I have Vineyard Song! It is really cute and I love it. And the fragrance is very pleasant.

I guess must have I ordered it five or six years ago, I forgot from where, but it was a very very small band and didn't make it over the winter -- so I thought. A teeny- tiny little shoot must have survived, which I nurtured, not knowing what it was anymore, the label having disappeared. This spring I found what I thought was a rose seedling with tiny leaves growing in a pot and that I thought I would keep, just to see what it was. Lo and behold it this spring it had lovely fluffy, rosey-lilac flowers and was sweetly fragrant.

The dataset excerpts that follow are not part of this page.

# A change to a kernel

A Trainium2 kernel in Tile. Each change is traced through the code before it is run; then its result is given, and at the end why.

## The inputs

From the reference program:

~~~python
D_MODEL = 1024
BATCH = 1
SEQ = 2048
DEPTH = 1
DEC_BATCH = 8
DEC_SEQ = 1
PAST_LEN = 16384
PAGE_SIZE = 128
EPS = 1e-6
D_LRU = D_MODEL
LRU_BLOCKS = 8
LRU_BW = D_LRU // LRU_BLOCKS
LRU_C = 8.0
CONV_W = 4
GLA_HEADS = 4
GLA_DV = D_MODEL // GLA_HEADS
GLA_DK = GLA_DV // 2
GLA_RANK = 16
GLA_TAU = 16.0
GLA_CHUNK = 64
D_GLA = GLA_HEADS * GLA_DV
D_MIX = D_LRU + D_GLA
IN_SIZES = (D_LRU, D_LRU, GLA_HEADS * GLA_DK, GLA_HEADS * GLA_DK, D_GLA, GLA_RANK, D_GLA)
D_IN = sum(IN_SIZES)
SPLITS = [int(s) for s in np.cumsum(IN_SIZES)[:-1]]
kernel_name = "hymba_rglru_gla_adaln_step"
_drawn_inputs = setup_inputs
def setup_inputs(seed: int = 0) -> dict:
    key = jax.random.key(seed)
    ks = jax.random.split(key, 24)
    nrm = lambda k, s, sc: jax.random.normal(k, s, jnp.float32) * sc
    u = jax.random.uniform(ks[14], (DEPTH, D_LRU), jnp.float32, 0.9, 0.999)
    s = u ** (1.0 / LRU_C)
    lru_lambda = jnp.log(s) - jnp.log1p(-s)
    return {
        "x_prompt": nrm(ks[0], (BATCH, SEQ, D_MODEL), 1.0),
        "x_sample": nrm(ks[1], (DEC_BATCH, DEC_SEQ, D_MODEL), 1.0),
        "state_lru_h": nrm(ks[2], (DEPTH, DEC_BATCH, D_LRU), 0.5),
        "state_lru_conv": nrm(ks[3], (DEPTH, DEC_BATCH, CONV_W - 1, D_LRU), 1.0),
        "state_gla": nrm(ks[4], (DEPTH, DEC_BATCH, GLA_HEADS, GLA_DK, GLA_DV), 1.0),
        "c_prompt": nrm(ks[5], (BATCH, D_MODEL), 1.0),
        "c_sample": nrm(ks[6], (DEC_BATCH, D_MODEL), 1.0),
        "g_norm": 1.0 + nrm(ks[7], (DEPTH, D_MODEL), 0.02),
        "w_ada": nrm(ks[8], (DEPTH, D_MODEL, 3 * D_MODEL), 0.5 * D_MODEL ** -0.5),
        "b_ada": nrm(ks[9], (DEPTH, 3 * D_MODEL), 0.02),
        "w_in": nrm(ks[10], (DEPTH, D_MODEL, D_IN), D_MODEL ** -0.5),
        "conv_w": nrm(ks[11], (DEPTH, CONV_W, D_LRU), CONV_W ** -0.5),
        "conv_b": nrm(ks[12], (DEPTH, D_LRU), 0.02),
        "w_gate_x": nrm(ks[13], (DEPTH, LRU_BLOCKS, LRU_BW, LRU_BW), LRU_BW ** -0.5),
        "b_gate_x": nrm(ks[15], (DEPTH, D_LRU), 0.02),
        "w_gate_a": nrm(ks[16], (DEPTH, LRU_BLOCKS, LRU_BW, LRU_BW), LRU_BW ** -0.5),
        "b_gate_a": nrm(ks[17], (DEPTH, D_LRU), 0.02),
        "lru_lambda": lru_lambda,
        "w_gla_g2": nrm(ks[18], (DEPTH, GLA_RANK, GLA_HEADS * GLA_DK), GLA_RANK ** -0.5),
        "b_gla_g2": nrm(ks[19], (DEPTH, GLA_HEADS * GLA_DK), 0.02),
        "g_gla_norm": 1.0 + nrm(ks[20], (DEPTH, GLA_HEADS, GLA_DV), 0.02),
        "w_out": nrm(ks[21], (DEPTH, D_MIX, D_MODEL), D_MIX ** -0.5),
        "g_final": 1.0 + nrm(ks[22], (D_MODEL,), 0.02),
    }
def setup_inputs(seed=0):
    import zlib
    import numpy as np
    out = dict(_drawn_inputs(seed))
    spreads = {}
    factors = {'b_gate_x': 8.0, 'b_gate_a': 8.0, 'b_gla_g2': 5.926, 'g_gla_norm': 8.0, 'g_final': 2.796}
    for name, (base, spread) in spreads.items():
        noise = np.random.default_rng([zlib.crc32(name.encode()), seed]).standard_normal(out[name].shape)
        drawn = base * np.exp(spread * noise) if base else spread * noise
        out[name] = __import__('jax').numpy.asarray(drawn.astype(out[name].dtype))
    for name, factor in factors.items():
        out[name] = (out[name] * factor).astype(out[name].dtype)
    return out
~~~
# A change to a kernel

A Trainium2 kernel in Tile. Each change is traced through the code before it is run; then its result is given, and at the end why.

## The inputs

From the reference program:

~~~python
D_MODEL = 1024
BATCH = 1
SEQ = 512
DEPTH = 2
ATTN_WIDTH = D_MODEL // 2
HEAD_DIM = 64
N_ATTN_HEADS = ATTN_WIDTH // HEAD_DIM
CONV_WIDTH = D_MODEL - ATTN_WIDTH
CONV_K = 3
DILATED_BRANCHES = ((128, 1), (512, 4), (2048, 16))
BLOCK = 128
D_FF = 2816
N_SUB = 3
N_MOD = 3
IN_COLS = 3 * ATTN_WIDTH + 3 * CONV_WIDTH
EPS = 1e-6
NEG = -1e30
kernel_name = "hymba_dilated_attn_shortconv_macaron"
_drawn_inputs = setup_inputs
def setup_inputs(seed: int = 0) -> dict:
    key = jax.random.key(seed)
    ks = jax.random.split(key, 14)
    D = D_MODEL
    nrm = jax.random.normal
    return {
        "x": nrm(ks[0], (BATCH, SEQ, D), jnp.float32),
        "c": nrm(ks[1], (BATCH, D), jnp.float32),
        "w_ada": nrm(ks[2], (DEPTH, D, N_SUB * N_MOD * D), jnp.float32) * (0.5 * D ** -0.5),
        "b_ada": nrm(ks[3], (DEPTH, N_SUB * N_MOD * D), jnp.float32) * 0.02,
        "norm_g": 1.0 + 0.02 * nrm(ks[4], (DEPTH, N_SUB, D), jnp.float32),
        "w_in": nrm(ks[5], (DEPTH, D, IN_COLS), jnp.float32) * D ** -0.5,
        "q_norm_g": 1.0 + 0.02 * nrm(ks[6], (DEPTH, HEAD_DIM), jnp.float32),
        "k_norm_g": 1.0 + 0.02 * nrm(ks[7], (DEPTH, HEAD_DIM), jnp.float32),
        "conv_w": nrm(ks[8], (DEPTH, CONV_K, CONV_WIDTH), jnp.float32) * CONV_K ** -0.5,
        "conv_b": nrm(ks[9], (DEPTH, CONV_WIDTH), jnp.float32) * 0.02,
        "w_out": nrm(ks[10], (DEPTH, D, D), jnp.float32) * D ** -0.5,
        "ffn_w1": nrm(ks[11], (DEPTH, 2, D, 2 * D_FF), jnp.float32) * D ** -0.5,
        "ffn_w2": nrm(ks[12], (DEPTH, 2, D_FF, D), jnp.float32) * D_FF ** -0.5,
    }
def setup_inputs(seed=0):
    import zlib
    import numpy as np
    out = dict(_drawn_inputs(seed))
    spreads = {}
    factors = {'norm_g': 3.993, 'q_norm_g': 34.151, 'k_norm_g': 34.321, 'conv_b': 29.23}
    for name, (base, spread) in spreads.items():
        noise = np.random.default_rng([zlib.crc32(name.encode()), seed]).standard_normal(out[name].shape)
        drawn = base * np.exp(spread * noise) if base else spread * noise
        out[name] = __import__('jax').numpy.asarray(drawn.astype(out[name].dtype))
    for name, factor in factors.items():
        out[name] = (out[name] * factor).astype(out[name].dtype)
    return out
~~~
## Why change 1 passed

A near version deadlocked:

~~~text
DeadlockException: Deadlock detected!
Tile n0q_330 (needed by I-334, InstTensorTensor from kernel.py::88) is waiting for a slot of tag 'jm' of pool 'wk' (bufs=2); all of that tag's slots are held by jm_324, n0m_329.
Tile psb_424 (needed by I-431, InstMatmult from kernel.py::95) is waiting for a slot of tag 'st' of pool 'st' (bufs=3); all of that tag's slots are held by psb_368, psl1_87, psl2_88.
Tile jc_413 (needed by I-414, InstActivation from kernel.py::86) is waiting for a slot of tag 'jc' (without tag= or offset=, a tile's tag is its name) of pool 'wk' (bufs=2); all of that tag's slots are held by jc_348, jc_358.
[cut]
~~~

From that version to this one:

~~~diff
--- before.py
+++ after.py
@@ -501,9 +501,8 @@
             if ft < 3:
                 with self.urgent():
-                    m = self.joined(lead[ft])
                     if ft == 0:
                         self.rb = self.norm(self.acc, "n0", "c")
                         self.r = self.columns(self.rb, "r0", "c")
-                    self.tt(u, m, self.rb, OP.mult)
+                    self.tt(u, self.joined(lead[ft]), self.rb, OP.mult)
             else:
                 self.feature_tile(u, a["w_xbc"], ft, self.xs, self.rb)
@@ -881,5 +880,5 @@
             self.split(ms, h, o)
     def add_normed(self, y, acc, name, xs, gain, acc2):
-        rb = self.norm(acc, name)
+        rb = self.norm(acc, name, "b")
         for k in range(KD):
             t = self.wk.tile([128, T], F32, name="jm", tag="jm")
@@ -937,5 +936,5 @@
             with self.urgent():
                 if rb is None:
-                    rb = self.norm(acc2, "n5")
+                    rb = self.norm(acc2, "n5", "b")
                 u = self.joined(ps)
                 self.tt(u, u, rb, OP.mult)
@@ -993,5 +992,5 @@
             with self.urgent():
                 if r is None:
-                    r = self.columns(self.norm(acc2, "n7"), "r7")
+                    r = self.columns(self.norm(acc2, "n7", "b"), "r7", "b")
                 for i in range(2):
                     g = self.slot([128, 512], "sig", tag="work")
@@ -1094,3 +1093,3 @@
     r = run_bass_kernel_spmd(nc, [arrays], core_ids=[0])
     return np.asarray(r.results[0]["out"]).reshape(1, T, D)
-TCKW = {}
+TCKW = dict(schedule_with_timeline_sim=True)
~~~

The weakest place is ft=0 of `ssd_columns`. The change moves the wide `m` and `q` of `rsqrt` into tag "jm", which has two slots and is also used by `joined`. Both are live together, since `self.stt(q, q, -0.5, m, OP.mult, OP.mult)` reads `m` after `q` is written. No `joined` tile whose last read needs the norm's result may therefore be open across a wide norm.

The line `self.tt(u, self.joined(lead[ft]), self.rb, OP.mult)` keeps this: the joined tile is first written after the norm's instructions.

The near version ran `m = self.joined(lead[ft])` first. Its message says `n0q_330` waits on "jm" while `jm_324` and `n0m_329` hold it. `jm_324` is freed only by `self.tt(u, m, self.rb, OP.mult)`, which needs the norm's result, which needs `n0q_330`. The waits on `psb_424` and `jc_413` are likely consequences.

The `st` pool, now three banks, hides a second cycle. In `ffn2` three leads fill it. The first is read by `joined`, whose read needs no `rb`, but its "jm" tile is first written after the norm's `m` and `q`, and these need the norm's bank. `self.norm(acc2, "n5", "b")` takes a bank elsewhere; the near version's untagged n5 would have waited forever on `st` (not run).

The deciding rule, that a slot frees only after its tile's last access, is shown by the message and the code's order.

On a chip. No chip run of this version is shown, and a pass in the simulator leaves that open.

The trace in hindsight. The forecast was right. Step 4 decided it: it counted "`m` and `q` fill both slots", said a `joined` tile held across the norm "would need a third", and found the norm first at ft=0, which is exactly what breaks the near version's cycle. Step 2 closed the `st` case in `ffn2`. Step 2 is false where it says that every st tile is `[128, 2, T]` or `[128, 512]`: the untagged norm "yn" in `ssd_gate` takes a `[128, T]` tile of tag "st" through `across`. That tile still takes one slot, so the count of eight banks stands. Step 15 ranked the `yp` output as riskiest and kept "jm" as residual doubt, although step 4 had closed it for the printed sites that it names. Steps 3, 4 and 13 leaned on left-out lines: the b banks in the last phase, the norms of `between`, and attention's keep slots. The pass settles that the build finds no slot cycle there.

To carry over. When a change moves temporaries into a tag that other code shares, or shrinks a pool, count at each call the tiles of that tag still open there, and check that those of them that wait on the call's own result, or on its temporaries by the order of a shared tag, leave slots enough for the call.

I thought it was a mini-rose, perhaps, but didn't remember purchasing one. I would have remembered buying such an unusually fragrant mini rose. I compared it to Sweet Chariot, which I also have, and which is doing fine. Not that. When I investigated, thinking to transplant it from its pot to a permanent position, I found a woody twig under the soil from which it was growing and realized it had never been a seedling, and it was a ringer in all respects (except for its tininess) for Vineyard song. I can't really remember ordering it, but I have nurtured along several other twigs in pots that got injured over the winter in years gone by and lost their labels, subsequently. I thought were done for for sure: they are Autumn damask and The Nun -- they are also both now blooming still in their pots (abeit as rather small spindly plants). Strangely, this tough winter, which has been so hard on the hydrangeas, has not affected them. I guess they were all saved by the snow cover that lingered in the spot by the north-facing wall where they all winter over. No photo, alas.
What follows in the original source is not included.